От ужаса он напрягся, разомкнул ее руки, вспомнил имя Бога и еще раз проснулся от собственного страшного стона. «Что со мной сегодня? – спрашивал он, озираясь и утирая пот. – Или меня опоили слуги? Да и спал ли я? Что за ночь? Ночь с апреля на май, когда цветет черемуха. Как же я забыл! В такие ночи выходит из лесов обманутая Бируте. Никто еще не вернулся домой после встречи с ней». Так рассказывал Бельский, когда она мелькнула перед ними и исчезла.

Они медленно ехали верхами по сырой тропке через орешник, брякала сбруя от неспешного шага, медленно тек тайный опасный разговор вполголоса.

– Когда привезли ему в Смоленск письмо Сигизмунда, – говорил Бельский, – со страху донес он о том Ивану. Награды ждал…

Бельский замолчал, жестко прищурился в никуда; осторожно ступали кони по солнечным бликам, шуршала шершавая листва по колену, по стремени.

– Ну?

– Ну, а царь Иван наградил его плахой и всех свойственников его извел, а в Смоленске сделал пусто…

Кони всхрапнули, шарахнулись: гибко, широко, словно лань, через тропу перемахнула долгоногая дева, мелькнула мокрая рубашка, облепившая грудь, летящие волосы, дикий взгляд, и остро вспыхнули беличьи зубы, когда Бельский крикнул, смеясь:

– Бируте!

– Кто это? – спросил изумленно Андрей.

– Брата дочка. У нас тут двор охотницкий, купалась она в пруду… Бируте– это я ее дразню. Ее имя – Анна. А ты знаешь, кто такая Бируте? – И он рассказал литовскую легенду. – Ты веришь, что древние боги выходят, если их позвать? – спросил он Андрея.

Андрей нахмурился.

– Не знаю, – сказал он холодно. – За чародейство церковный суд карает тяжко, после Иосифа Волоцкого некоторых за ересь, говорят, сожгли.

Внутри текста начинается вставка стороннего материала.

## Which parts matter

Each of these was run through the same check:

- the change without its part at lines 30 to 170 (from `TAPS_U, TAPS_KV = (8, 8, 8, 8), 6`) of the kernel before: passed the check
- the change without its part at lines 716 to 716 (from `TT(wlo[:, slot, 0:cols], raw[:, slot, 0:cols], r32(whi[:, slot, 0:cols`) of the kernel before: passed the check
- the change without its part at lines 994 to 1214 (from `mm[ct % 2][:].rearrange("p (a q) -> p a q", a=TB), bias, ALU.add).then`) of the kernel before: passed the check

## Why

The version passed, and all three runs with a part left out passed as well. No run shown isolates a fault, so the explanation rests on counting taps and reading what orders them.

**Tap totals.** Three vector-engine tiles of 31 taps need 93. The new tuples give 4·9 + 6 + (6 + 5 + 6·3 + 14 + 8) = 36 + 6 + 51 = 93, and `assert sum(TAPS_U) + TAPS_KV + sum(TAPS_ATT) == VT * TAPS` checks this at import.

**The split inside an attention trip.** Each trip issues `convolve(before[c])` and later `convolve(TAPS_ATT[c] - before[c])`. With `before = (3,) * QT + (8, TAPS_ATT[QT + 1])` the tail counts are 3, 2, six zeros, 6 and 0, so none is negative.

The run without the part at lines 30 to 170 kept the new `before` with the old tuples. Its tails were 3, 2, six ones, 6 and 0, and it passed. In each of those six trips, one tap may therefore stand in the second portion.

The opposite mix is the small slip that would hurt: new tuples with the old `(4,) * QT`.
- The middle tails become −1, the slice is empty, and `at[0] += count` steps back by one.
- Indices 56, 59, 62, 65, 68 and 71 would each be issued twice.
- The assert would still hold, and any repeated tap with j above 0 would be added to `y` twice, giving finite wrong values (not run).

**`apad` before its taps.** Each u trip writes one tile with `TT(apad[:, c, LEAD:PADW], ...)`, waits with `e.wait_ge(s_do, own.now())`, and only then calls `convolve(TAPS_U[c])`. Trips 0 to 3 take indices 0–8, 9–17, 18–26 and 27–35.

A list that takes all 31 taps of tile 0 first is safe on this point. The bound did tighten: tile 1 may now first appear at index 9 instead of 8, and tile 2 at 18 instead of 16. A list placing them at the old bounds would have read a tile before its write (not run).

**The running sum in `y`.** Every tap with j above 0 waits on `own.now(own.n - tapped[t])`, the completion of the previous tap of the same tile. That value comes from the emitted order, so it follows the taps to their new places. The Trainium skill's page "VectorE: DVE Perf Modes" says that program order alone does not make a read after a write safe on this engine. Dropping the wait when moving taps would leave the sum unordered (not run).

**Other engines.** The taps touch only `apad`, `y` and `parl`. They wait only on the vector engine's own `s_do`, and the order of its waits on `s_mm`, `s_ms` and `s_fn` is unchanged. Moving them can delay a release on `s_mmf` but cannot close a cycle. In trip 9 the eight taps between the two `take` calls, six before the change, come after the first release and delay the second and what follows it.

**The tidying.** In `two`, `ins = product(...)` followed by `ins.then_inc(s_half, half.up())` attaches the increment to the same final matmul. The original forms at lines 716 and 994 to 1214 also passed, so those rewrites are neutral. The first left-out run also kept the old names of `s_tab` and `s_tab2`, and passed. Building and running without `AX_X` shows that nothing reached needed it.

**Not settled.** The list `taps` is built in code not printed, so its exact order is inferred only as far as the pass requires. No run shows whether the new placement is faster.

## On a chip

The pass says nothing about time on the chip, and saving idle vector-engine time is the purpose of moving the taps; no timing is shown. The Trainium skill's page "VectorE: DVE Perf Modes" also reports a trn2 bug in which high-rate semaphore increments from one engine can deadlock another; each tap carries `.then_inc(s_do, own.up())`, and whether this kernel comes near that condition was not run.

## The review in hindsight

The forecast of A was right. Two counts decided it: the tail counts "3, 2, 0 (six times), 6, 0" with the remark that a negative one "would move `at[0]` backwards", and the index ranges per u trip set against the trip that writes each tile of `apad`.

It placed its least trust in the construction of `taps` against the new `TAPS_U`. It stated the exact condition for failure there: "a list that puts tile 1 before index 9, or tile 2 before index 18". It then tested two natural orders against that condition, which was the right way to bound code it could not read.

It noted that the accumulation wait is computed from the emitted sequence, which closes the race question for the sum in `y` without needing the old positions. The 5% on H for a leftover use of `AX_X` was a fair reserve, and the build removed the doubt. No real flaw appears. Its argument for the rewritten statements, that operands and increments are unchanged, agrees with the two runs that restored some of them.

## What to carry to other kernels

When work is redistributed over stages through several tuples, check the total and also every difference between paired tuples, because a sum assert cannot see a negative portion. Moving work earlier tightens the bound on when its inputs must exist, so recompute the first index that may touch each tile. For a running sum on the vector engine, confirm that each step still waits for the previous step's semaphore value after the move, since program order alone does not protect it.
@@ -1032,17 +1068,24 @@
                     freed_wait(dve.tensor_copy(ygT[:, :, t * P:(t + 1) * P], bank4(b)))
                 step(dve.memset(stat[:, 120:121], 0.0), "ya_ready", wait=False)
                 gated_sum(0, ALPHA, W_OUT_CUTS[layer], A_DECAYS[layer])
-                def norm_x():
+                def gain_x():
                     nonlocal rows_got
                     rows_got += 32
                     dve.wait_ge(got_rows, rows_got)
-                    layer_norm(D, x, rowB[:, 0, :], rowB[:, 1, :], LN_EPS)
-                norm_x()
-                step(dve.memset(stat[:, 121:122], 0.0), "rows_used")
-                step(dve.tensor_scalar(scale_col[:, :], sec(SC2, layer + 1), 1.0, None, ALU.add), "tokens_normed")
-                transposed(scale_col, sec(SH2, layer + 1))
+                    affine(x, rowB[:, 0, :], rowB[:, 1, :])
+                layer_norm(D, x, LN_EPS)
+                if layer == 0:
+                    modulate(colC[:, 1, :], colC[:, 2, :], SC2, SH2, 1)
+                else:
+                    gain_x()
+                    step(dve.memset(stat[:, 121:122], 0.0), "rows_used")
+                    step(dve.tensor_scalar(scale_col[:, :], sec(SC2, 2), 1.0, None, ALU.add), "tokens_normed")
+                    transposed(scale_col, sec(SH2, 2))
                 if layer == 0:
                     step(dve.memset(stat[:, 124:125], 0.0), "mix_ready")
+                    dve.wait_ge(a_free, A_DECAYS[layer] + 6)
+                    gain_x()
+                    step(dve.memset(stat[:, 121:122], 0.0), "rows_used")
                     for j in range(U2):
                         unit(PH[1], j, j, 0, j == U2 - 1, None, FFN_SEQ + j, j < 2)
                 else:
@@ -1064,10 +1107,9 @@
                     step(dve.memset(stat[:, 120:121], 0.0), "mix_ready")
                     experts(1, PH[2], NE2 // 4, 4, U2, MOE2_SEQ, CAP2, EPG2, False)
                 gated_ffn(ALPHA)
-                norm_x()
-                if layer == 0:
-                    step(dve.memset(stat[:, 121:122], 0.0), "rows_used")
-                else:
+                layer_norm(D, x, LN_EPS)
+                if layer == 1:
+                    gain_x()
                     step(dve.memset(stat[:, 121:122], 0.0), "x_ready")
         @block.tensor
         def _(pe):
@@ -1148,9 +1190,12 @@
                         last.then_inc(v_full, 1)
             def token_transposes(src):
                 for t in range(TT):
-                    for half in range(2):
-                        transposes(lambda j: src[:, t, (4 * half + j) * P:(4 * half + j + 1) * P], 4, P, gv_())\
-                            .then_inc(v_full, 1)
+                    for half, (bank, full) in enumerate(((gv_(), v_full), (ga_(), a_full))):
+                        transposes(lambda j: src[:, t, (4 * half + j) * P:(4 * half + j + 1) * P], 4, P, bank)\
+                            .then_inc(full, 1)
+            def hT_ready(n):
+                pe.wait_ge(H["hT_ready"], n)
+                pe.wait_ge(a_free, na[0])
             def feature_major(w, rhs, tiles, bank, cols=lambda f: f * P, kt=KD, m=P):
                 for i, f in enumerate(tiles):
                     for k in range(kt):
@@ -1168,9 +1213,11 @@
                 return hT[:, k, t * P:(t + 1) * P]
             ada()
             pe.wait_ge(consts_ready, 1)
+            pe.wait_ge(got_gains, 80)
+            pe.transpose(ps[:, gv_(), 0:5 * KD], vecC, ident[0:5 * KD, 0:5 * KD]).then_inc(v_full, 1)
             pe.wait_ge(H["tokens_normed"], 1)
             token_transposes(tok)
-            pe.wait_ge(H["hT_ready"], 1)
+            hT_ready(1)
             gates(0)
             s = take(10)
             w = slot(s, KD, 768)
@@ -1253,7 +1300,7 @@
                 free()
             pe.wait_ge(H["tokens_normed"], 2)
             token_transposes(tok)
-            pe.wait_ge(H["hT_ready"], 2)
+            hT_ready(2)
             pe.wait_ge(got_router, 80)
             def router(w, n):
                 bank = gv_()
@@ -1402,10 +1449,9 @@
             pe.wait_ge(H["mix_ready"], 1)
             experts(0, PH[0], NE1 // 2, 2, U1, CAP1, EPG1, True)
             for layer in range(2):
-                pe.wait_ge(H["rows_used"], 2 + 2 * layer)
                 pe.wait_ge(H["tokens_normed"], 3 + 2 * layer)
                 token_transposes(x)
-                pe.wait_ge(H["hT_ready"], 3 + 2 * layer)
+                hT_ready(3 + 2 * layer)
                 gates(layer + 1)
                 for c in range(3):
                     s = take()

Бельский покосился, поджал губы, но Андрей прямо, честно глянул ему в глаза.

– Иосифа я чту, но и то, и это мне претит – грех!

Бельский не ответил, в лад, не спеша ступали кони, в тени кустов было прохладно, но впереди, на травяной поляне – жарко, сухо, пестрели ромашки, трещали кузнечики.

– Она замужем? – спросил Андрей и опять нахмурился.

– Анна? Нет. Сигизмунд никого ни к какой вере не неволит. Ни к римской, ни к Лютеровой, ни к нашей.

– А сам-то он во что верит?

– Сам он, как король, римской веры, но, говорят, и Лютера чтит.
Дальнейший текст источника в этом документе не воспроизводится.